Alerta. Tudo começou no dia 2 de junho, quando um pregão foi feito para o serviço pelo preço limite de R$ 41,5 milhões. A Total entrou sozinha no leilão e ofereceu R$ 47 milhões. A proposta foi recusada pelos Correios. "Solicito a redução do último valor proposto ao preço de referência, sob pena de ter sua proposta desclassificada do certame", disse o pregoeiro, segundo registro eletrônico. A empresa não mudou o preço e a licitação foi anulada.

Para conseguir o contrato de R$ 44,3 milhões, na licitação de agosto - com posterior aprovação da manobra pela diretoria, em setembro -, a Total contou com o apoio de outro personagem central da crise dos Correios, o coronel Eduardo Artur Rodrigues Silva, então nomeado diretor de Operações.

Em agosto, o coronel foi procurado pelos donos da Total para tentar reverter juridicamente o pregão revogado em junho. A empresa MTA, que ganhara na Justiça uma licitação dos Correios, foi consultada sobre a possibilidade de orientar a Total a conseguir fechar esse contrato. O objetivo, naquele momento, era tentar transformar as duas empresas de carga aérea no embrião da unidade de logística que o governo pretende criar em 2011 - uma sociedade mista entre governo e empresas privadas avaliada em US$ 400 milhões.

A solução dada foi fazer uma nova licitação no dia 19 de agosto. Dessa vez, os Correios subiram de R$ 41,5 milhões para R$ 42 milhões o preço máximo para contratação.

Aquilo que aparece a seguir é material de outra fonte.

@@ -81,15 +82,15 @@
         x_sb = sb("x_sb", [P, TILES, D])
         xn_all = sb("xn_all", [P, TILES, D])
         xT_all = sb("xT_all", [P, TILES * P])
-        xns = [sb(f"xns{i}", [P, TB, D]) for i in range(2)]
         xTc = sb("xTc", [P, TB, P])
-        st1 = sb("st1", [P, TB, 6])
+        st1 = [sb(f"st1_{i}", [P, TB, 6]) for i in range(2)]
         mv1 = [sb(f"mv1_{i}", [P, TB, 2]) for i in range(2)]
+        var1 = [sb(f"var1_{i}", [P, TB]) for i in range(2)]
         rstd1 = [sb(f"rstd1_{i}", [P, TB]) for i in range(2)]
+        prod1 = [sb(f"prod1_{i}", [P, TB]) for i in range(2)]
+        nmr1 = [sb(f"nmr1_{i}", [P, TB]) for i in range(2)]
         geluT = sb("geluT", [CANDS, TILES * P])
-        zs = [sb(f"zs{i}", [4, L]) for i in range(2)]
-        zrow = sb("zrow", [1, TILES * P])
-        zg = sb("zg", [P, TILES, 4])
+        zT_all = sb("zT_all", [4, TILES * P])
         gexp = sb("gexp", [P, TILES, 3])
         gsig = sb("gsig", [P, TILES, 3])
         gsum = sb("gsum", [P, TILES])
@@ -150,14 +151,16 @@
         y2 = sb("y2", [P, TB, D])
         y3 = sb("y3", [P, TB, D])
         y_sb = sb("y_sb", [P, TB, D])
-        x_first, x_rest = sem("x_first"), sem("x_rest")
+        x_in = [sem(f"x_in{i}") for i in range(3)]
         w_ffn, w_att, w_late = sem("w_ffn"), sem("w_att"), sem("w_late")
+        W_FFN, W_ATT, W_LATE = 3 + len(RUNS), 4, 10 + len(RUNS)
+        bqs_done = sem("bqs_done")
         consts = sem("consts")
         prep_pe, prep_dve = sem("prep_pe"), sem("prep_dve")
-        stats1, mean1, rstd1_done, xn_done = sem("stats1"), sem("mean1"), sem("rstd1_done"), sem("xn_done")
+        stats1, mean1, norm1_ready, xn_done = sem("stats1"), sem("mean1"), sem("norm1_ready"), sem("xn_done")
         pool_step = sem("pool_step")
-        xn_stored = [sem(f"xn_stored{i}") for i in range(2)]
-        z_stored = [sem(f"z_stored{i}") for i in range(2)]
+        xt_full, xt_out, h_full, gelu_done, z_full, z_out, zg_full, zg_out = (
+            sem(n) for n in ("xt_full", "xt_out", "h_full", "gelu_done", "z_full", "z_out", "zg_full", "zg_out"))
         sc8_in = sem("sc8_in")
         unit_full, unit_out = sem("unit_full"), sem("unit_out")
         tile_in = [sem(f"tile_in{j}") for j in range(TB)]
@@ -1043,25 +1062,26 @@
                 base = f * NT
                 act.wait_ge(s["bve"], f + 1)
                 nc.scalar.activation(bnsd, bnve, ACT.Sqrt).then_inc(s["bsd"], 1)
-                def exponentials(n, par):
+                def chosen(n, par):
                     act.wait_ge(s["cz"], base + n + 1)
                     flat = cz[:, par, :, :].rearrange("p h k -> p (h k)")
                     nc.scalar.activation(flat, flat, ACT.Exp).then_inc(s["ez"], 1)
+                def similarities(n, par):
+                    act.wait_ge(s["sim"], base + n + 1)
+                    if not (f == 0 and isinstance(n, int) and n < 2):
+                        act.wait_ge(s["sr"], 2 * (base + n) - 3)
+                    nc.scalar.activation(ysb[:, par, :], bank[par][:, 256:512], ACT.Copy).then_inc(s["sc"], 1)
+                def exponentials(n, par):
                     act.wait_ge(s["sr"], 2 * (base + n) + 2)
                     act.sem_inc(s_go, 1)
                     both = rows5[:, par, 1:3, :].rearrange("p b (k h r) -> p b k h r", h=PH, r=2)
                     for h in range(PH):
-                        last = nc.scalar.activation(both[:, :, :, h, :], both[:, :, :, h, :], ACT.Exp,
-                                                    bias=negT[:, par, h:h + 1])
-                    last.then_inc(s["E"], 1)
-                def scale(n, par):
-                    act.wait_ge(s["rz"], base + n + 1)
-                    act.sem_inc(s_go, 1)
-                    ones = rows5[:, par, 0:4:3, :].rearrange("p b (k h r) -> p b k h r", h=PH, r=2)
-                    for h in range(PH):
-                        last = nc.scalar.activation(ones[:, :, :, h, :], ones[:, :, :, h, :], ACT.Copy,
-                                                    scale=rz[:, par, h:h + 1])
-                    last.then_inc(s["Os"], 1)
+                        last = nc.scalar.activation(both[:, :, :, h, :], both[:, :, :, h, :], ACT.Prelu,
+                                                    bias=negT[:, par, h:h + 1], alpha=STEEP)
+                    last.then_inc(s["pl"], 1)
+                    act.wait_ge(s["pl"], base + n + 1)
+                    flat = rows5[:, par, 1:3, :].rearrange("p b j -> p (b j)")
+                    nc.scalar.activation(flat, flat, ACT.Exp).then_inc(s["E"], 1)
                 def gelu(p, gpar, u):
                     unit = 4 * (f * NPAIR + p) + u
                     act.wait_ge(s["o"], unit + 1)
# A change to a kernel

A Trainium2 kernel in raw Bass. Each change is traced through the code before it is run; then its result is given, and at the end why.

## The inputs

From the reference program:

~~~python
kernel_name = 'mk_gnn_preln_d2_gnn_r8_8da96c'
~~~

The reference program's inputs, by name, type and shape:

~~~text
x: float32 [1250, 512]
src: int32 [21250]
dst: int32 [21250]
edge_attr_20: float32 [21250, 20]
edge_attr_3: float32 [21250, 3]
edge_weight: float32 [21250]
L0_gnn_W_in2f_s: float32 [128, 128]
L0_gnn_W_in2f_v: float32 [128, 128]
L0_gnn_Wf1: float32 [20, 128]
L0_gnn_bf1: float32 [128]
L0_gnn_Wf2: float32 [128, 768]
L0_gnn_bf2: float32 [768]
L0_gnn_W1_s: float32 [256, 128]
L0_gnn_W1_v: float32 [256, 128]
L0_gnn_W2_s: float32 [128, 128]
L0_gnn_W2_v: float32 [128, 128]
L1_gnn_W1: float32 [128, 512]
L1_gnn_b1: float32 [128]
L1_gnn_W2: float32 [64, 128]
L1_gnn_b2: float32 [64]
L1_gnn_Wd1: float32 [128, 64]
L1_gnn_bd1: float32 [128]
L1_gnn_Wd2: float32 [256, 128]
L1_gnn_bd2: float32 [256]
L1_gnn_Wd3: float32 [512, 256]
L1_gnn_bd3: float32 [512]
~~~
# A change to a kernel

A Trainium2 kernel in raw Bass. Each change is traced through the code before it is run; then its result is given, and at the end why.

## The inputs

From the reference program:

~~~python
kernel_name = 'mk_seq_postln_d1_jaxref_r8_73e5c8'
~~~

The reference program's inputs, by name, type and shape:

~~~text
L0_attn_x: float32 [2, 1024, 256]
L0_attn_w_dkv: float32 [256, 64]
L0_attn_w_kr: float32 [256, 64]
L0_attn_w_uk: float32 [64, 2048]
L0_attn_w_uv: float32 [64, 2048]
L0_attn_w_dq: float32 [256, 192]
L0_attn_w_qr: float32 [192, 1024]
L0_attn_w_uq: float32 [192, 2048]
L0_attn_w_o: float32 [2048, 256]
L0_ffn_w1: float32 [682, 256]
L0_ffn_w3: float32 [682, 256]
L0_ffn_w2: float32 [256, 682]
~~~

Mais uma vez, só a Total participou dos lances.

Chegou ao preço de R$ 44,3 milhões e avisou que não poderia mais reduzir o valor, apesar dos alertas do pregoeiro: "Solicitamos que a arrematante faça mais uma revisão em sua planilha de custos, reduzindo sua proposta para, pelo menos, o valor estimado da contratação."

O artigo 48 da Lei de Licitações é claro. Diz que serão desclassificadas "propostas com valor global superior ao limite estabelecido". Já o artigo 40 veda faixas de variação em relação a preços de referência. Diante do conflito legal, o resultado do pregão foi remetido ao coronel Artur, que era o diretor de Operações.

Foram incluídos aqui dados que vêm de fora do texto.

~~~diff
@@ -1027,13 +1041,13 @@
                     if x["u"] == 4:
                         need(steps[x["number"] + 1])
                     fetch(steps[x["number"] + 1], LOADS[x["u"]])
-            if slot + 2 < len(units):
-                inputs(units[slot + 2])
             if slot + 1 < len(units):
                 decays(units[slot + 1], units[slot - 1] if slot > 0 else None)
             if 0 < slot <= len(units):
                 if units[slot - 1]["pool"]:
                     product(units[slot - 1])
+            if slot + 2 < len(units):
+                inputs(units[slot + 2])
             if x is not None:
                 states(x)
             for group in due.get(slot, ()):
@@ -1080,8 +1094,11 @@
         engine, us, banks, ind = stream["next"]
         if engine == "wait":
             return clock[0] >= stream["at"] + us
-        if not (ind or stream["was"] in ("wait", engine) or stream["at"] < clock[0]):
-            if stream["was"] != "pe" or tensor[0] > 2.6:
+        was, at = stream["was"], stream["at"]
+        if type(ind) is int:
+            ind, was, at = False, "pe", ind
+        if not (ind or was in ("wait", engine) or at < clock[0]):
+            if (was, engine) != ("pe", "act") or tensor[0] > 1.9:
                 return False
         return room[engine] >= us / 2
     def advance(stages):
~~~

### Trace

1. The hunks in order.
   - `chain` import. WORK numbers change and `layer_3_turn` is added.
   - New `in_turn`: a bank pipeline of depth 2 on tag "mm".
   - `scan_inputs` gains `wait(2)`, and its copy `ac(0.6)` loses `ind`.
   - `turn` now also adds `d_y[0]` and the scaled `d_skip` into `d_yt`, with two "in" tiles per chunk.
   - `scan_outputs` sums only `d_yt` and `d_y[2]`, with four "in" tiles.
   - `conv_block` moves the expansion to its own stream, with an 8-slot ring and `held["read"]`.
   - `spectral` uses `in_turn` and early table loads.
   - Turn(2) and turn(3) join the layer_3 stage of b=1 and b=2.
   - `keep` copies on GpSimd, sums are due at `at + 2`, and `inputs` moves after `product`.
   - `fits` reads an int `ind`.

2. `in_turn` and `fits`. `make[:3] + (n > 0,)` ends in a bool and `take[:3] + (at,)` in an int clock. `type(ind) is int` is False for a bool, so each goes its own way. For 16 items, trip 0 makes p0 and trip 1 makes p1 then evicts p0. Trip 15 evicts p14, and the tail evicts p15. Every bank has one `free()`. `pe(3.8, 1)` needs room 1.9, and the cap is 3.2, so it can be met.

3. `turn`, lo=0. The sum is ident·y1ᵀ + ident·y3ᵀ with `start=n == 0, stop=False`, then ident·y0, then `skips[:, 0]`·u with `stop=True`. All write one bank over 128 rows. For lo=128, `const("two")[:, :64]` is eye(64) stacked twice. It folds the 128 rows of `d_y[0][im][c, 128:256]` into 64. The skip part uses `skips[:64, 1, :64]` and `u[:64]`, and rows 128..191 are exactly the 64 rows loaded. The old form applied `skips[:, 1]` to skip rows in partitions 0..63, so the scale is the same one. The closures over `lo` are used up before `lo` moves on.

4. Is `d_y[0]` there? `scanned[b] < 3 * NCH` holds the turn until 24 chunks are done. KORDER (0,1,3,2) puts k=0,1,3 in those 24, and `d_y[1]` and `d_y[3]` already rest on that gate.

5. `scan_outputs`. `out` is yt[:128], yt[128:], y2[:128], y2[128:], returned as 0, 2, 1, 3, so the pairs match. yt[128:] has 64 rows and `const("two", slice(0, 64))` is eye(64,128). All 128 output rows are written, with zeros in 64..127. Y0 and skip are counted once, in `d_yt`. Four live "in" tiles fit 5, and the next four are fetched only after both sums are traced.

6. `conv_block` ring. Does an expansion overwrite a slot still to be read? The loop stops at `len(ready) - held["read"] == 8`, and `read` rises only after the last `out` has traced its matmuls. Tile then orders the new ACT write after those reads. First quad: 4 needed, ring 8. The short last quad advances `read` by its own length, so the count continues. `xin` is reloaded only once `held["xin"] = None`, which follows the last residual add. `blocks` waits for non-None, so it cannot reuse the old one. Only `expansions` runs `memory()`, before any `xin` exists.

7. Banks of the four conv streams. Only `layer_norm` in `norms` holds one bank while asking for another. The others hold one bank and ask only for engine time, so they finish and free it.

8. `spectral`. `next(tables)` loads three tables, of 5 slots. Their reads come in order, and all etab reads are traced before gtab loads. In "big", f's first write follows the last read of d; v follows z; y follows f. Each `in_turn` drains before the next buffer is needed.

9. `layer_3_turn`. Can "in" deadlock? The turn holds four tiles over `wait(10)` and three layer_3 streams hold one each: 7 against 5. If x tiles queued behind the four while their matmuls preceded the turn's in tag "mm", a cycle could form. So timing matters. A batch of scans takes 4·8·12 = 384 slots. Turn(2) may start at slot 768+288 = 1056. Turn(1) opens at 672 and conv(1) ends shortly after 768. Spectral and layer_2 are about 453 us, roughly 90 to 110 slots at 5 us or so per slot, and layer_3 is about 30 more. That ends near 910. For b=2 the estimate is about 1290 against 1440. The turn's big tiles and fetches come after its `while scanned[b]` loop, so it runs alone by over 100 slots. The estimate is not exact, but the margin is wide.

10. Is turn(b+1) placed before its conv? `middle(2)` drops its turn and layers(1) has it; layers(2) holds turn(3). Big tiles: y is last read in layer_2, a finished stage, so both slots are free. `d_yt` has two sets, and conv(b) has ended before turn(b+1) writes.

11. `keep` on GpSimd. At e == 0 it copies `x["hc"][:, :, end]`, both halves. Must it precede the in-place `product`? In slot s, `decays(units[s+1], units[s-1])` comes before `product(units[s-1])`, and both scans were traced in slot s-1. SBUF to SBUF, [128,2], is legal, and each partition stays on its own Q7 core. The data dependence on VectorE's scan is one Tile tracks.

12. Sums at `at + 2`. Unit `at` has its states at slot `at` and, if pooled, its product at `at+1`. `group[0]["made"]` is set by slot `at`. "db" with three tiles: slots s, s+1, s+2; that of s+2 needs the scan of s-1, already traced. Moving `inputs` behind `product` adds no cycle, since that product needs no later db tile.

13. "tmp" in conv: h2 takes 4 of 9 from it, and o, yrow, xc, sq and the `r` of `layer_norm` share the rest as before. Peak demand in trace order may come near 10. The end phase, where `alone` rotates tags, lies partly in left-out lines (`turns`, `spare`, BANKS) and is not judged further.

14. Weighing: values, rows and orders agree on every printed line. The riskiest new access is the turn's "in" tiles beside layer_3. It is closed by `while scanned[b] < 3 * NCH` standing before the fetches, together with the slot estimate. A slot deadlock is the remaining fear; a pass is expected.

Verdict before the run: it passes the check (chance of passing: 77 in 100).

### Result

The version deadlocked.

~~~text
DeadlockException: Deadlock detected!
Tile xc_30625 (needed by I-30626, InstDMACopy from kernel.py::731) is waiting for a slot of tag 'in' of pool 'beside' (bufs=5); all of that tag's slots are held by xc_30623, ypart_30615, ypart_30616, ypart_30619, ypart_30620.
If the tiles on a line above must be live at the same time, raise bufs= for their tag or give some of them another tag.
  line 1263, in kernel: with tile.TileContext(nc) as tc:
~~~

"Excepcional". Num relatório de 13 páginas, a que o Estado teve acesso, ele deixa de lado os alertas no pregão e justifica a contratação da Total Linhas Aéreas por um preço R$ 2,8 milhões acima do valor estipulado na licitação revogada em junho e R$ 2,3 milhões superior ao preço definido no edital da segunda concorrência. Segundo ele, os métodos dos Correios para chegar a uma estimativa "não são absolutamente precisos". "Fato este que permite a homologação excepcional de licitações por valor acima do previamente estimado em decorrência da variação normal de mercado e desde que haja interesse público", diz.